Cunha e Silva Filho
 
 
          Creio que o estado da atividade da crítica literária no  país me leva a uma antiga  questão  ventilada com muito interesse pelo crítico  impressionista Álvaro Lins (1912-1970) a propósito da discussão do estado de crise na poesia  em que se encontrava  naqueles tempos de militância dele em rodapés de jornais, mormente   do Correio da Manhã,  no qual atuou, por muito tempo,   como seu mais  arrojado  analista  de obras  lançadas  ao público, quer literárias (ficção,  poesia,  teatro), quer  históricas, filosóficas ou de outra natureza.
        Lins, sempre lúcido,  afirmava que a alegada  “crise” na poesia não era sinal de decadência, mas de vitalidade,  de  efervescência,  de superação,  renovação,   que antes  acentuava  as energias   criativas, nunca  sendo, portanto,   a morte de um gênero. Era mais ou menos  isso que  intentava  transmitir naquele estilo seu  tão pessoal  como se estivesse  sempre  dando   aulas  ao leitor, porém sem  dogmatismos e soberba.
  No sábado  passado,  li no  Segundo Caderno do GloboProsaVerso,[1] uma resenha de  título entre  polêmico e irônico,  “Crítica literária,  você ainda está aí?”, de  Victor da Rosa. O resenhista, também ele próprio um   crítico literário,   comenta  três publicações  recém-lançadas que têm  como  eixo central  estudos  críticos de três livros, As formas de romance, de Felipe Charbel, Henrique Guimarães e Luiza de S. Mello (org.), Literatura e animalidade, de Maria Esther Maciel, e Armadilha para Ana Cristina e outros textos sobre poesia contemporânea, de Sérgio Alcides.

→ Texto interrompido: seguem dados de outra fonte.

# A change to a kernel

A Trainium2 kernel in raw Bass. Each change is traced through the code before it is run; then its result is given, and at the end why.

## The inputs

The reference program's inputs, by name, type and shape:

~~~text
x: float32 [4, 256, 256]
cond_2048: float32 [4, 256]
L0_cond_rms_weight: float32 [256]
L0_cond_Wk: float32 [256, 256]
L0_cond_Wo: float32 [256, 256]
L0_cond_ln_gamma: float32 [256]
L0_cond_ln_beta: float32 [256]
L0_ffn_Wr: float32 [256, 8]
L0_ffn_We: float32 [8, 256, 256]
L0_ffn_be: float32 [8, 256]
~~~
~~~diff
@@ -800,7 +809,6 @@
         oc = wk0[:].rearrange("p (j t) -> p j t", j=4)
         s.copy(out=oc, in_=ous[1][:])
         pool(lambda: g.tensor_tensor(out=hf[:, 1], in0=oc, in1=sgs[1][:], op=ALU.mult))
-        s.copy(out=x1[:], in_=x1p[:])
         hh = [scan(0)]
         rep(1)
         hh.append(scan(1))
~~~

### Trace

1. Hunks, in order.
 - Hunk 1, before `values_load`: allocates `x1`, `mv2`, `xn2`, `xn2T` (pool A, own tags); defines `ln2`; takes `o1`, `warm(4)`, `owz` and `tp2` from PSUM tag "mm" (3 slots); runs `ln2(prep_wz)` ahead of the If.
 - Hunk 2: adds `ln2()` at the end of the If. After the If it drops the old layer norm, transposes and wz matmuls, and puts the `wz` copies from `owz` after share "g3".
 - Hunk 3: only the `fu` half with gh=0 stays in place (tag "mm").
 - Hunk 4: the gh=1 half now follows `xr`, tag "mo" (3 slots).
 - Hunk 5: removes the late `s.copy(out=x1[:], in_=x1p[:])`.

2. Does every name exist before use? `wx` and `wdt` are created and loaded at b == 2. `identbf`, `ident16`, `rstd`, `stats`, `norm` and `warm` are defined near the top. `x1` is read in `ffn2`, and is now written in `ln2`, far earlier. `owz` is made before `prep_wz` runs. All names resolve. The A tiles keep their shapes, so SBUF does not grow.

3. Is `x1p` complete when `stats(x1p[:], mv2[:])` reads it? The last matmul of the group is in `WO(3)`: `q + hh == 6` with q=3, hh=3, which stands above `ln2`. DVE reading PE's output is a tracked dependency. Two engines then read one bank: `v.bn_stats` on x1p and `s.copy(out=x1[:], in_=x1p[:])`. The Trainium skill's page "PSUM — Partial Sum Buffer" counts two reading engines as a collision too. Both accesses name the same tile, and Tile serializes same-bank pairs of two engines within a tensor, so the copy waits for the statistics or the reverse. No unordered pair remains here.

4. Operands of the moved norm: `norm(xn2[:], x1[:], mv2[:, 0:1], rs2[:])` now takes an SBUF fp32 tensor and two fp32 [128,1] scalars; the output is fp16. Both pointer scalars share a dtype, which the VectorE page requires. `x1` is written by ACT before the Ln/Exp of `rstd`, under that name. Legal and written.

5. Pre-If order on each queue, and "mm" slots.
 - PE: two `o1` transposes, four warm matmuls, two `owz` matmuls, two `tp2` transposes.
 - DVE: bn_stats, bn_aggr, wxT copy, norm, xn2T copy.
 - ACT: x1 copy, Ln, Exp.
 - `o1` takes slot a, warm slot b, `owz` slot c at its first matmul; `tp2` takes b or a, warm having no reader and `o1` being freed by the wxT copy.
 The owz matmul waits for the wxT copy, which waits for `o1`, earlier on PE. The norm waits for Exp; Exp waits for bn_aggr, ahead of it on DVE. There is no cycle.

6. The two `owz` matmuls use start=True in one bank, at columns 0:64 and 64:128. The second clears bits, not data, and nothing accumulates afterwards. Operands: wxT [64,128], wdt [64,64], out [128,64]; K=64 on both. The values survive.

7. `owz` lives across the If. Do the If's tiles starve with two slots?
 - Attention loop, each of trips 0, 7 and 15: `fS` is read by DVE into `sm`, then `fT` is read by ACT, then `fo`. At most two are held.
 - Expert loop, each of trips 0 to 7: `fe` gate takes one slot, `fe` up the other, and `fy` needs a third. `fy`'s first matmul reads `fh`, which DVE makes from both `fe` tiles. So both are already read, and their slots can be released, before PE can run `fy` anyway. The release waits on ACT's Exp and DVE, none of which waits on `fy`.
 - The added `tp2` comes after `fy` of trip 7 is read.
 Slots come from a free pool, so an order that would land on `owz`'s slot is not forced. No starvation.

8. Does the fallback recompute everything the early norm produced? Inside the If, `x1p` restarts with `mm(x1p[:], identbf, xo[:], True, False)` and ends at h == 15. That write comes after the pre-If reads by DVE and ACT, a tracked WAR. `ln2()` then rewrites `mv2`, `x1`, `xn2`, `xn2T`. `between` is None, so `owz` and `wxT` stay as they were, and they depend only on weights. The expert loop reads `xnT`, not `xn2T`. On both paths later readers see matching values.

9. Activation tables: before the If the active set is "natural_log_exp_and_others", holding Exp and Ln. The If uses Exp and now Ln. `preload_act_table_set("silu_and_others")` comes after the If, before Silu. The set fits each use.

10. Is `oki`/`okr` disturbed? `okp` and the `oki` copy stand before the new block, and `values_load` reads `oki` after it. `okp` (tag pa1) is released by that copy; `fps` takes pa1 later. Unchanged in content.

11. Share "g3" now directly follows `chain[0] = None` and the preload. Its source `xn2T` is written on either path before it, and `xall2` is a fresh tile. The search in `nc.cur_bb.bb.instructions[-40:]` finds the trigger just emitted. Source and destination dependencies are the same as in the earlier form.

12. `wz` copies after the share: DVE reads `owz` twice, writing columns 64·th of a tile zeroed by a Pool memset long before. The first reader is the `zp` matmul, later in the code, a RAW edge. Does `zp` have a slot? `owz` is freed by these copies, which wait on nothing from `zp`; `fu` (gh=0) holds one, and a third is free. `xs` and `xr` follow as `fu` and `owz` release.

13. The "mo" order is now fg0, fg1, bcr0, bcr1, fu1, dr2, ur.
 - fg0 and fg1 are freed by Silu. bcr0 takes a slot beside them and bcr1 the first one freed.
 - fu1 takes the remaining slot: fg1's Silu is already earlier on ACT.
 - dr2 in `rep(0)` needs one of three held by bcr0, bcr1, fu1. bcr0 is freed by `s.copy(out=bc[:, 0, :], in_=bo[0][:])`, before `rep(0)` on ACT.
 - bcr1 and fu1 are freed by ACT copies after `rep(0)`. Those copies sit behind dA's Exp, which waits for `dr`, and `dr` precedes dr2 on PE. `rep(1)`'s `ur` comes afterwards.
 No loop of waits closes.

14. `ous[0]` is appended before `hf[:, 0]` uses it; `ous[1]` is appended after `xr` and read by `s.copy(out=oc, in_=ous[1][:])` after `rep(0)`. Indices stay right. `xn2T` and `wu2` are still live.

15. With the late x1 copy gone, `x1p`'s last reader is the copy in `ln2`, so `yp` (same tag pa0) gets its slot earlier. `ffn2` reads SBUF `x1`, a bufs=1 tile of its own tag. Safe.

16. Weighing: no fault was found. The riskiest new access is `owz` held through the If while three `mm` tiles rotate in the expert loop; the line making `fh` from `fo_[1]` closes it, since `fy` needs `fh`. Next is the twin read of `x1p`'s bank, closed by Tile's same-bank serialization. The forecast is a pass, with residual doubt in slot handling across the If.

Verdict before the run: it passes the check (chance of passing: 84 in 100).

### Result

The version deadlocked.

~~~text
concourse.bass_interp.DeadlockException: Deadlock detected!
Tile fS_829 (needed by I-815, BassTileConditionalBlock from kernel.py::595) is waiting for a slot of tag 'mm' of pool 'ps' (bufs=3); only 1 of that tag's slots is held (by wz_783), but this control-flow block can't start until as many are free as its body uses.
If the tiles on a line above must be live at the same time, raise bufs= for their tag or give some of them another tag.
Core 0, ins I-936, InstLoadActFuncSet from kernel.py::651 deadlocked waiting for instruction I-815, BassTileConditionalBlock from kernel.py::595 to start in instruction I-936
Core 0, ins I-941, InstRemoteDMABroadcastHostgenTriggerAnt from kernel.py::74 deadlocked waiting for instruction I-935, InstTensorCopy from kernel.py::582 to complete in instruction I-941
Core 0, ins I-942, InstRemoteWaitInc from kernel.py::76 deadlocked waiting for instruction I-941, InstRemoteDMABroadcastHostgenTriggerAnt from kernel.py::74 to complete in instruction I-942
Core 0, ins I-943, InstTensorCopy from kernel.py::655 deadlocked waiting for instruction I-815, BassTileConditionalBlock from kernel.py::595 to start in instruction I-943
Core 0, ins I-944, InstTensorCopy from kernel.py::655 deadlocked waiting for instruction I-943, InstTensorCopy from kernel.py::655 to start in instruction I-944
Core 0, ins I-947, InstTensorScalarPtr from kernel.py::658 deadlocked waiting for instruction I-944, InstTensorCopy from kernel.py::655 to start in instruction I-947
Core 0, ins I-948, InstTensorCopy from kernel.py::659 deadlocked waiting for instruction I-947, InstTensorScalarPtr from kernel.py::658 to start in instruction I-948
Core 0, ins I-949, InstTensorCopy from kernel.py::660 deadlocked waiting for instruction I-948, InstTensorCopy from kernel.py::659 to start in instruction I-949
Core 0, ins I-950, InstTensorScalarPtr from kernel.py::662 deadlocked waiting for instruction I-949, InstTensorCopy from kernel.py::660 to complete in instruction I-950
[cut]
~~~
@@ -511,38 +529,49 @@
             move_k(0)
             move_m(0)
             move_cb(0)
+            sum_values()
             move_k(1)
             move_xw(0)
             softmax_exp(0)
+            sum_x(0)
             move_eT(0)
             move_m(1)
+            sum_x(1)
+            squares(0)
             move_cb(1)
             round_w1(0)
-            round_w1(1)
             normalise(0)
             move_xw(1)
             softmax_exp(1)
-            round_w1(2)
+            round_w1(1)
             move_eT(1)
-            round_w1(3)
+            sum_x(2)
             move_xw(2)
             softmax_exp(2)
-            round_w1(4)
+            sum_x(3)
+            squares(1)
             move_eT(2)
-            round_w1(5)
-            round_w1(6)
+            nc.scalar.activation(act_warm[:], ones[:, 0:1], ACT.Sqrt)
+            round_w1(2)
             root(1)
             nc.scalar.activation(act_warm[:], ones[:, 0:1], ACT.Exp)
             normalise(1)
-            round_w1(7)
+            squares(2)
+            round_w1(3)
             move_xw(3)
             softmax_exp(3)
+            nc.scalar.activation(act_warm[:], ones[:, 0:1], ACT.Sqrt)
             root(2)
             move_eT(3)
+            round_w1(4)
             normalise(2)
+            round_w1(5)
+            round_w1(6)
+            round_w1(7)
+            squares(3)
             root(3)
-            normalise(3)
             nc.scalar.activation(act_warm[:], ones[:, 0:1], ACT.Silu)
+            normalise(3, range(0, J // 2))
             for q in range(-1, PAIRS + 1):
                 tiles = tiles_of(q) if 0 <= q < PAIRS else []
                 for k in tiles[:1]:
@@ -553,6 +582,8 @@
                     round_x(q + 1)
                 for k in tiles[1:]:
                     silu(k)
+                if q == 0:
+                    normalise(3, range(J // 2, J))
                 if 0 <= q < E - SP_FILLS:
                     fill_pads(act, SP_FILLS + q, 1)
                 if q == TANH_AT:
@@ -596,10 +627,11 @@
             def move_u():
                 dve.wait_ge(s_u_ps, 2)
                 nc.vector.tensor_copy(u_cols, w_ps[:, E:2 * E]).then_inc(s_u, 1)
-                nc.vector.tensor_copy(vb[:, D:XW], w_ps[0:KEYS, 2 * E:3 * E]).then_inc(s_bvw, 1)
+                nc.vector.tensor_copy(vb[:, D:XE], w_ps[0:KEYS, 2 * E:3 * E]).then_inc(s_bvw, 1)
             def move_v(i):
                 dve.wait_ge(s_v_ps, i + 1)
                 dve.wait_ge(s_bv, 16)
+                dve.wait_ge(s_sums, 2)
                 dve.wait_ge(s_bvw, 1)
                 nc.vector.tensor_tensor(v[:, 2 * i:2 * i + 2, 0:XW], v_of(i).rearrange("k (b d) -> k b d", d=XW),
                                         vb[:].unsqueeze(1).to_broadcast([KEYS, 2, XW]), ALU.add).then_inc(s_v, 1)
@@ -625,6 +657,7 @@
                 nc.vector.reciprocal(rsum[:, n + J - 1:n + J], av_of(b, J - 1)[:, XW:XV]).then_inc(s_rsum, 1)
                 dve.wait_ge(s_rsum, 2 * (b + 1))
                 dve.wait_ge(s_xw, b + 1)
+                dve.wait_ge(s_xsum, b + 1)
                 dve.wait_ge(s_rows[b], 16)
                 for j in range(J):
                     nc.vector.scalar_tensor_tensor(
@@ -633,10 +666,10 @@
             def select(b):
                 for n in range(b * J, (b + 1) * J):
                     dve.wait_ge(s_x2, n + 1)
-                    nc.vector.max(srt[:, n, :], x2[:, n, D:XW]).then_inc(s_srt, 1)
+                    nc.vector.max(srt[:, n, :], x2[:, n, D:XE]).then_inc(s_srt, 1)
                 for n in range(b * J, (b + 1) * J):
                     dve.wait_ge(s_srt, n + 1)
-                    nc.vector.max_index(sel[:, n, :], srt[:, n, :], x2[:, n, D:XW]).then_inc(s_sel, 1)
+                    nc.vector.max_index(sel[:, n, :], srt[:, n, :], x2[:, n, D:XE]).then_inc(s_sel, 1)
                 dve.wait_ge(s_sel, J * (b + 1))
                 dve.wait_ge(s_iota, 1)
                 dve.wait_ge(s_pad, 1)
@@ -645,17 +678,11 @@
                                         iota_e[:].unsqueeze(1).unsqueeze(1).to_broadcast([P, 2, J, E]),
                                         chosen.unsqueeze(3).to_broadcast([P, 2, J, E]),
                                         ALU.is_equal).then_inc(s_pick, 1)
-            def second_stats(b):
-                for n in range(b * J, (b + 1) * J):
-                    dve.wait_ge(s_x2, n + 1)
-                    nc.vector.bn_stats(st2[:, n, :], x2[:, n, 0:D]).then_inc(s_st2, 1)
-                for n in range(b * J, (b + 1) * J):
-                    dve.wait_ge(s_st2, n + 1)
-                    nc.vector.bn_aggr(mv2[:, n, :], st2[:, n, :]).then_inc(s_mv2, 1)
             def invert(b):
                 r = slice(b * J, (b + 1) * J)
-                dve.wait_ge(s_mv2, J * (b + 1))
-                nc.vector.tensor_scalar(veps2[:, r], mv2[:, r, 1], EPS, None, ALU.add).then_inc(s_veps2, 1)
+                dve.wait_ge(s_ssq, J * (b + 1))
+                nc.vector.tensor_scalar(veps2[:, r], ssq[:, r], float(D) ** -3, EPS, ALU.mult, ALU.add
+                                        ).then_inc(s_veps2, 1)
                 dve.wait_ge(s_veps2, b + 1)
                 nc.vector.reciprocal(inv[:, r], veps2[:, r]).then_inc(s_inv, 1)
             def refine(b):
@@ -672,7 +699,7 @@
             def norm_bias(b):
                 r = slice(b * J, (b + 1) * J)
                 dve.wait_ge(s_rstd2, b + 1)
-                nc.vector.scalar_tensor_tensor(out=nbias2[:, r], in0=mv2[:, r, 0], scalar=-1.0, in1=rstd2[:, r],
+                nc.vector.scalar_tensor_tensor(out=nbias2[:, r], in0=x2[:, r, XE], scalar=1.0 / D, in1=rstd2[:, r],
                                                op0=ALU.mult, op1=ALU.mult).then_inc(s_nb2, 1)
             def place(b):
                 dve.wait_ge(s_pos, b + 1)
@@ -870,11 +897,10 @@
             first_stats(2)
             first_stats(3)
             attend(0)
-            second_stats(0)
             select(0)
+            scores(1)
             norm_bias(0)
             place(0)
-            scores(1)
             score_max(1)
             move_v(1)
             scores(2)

      Não tendo evidentemente lido nenhum dos livros  mencionados pelo resenhista, apenas desejo  assinalar algumas  considerações em torno  do que me suscitou o resenhista no tocante à discussão, de resto,  polêmica,  do estado atual no país da crítica literária como prática desenvolvida principalmente por professores universitários, em particular pinçado algumas observações  afloradas pelo  resenhista, observações que há tempos  têm se tornado igualmente   do meu interesse teórico e de práxis crítica[2]
   Meu intuito é mais provocativo, ou seja, de suscitar novos questionamentos sobre a condição hoje da crítica  literária  brasileira tendo em vista que  o número de críticos e ensaístas  (não falando aqui  de tantos e tantos autores novos surgidos ultimamente no país) nos tempos correntes, se multiplicaram  enormemente, a ponto de não  mais  nem podermos acompanhar o que uns e outros estão fazendo  no momento e em que  lugares do país.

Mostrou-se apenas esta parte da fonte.